----- Source material -----

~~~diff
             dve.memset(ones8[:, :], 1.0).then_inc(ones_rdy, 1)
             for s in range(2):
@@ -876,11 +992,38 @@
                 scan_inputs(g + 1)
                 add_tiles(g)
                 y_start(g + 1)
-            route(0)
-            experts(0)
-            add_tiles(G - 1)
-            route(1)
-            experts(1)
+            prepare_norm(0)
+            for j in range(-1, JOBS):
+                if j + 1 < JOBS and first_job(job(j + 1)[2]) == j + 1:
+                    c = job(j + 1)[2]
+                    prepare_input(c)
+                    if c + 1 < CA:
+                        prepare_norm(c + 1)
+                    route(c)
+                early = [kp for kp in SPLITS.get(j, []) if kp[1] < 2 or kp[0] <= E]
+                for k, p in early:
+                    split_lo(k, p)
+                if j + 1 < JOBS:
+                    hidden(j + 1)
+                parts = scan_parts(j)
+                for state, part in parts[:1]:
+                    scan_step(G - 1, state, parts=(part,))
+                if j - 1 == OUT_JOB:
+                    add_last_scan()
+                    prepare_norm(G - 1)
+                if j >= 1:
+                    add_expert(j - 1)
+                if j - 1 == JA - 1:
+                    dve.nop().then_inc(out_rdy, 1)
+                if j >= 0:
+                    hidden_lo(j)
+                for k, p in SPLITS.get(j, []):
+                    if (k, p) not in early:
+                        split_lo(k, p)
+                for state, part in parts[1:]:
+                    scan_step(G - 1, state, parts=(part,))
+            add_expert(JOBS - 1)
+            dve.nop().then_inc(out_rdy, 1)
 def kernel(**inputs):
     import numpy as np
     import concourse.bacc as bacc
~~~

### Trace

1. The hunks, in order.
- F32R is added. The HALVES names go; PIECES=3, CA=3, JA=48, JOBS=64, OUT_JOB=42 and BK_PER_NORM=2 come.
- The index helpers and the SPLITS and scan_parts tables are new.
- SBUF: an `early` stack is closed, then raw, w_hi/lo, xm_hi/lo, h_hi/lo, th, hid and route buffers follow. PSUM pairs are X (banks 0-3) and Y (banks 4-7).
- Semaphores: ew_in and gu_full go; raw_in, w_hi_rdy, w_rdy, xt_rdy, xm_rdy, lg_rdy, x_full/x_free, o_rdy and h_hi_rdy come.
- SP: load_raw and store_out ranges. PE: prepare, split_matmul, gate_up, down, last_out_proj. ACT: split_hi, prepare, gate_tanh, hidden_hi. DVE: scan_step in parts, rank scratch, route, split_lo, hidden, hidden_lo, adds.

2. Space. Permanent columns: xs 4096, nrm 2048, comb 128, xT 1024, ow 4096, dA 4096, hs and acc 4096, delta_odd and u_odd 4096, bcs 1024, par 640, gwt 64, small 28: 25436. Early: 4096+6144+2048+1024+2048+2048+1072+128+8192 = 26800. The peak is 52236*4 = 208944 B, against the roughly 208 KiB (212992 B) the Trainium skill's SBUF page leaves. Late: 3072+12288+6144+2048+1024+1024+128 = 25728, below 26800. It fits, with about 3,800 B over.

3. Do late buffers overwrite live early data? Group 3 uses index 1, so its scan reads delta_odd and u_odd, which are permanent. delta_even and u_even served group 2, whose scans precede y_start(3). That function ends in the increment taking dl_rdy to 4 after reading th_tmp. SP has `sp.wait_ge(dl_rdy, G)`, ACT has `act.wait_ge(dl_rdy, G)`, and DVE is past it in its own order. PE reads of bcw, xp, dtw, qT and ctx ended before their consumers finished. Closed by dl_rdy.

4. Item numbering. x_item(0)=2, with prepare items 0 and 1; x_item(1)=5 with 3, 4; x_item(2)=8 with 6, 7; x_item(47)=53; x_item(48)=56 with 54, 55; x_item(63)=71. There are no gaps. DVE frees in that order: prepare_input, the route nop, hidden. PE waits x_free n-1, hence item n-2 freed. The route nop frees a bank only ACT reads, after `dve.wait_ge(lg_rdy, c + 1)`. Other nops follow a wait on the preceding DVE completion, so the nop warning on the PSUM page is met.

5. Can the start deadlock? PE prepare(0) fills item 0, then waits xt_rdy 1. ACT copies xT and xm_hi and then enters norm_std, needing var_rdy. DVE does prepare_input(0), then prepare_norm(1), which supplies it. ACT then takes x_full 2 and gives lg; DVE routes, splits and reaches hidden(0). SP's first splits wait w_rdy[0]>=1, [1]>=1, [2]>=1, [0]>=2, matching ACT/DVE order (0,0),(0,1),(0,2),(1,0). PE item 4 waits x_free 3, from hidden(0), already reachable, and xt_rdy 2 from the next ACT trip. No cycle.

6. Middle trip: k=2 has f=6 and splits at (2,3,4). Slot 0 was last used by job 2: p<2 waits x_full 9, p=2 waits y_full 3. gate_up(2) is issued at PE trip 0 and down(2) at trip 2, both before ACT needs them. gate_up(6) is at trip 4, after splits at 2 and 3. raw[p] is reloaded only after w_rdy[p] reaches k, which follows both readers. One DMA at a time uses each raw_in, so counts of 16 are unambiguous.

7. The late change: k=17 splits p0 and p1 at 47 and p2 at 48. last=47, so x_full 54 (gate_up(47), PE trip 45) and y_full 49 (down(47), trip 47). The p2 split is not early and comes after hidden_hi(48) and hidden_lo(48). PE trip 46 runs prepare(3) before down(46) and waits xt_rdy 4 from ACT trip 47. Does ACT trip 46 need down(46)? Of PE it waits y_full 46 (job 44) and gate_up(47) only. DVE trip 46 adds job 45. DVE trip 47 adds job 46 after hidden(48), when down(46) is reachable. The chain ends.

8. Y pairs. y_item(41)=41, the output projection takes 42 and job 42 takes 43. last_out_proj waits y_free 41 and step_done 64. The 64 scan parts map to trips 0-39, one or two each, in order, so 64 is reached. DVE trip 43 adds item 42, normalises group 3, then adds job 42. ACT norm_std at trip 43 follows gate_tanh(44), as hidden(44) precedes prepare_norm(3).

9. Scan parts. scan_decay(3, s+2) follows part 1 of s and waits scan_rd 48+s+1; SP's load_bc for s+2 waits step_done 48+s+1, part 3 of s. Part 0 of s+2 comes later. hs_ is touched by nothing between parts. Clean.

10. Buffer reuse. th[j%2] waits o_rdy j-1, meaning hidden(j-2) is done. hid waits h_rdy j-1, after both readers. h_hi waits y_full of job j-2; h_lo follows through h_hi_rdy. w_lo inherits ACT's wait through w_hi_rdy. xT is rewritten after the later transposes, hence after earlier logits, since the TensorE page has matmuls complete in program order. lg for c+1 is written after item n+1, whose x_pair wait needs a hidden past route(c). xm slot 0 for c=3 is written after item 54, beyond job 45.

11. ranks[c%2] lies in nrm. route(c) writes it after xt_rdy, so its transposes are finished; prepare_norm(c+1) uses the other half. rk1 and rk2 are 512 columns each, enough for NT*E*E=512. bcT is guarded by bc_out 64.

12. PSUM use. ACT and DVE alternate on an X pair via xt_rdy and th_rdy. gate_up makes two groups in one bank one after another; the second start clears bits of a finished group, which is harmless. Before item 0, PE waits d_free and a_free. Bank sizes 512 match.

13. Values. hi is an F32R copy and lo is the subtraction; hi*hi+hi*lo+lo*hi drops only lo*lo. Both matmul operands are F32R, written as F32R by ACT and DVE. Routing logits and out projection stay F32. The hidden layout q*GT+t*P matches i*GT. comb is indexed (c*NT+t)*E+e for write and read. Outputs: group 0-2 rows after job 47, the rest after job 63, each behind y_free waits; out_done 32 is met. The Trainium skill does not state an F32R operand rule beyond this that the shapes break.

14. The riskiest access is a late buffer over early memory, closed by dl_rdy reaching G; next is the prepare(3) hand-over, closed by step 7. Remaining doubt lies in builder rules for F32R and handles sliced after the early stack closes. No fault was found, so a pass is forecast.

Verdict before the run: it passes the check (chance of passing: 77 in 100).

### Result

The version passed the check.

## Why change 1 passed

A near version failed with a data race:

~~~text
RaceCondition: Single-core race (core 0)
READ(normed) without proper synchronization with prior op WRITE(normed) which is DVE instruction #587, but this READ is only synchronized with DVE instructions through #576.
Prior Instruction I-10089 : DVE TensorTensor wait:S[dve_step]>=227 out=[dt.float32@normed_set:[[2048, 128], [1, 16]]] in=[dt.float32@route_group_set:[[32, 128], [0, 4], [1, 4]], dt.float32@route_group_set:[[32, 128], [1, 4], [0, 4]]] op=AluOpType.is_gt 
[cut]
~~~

-----

▶ [Problem] Go line by line through the data and copy any that contain "pairs".

▶ [Answer to this problem]
- SBUF: an `early` stack is closed, then raw, w_hi/lo, xm_hi/lo, h_hi/lo, th, hid and route buffers follow. PSUM pairs are X (banks 0-3) and Y (banks 4-7).
8. Y pairs. y_item(41)=41, the output projection takes 42 and job 42 takes 43. last_out_proj waits y_free 41 and step_done 64. The 64 scan parts map to trips 0-39, one or two each, in order, so 64 is reached. DVE trip 43 adds item 42, normalises group 3, then adds job 42. ACT norm_std at trip 43 follows gate_tanh(44), as hidden(44) precedes prepare_norm(3).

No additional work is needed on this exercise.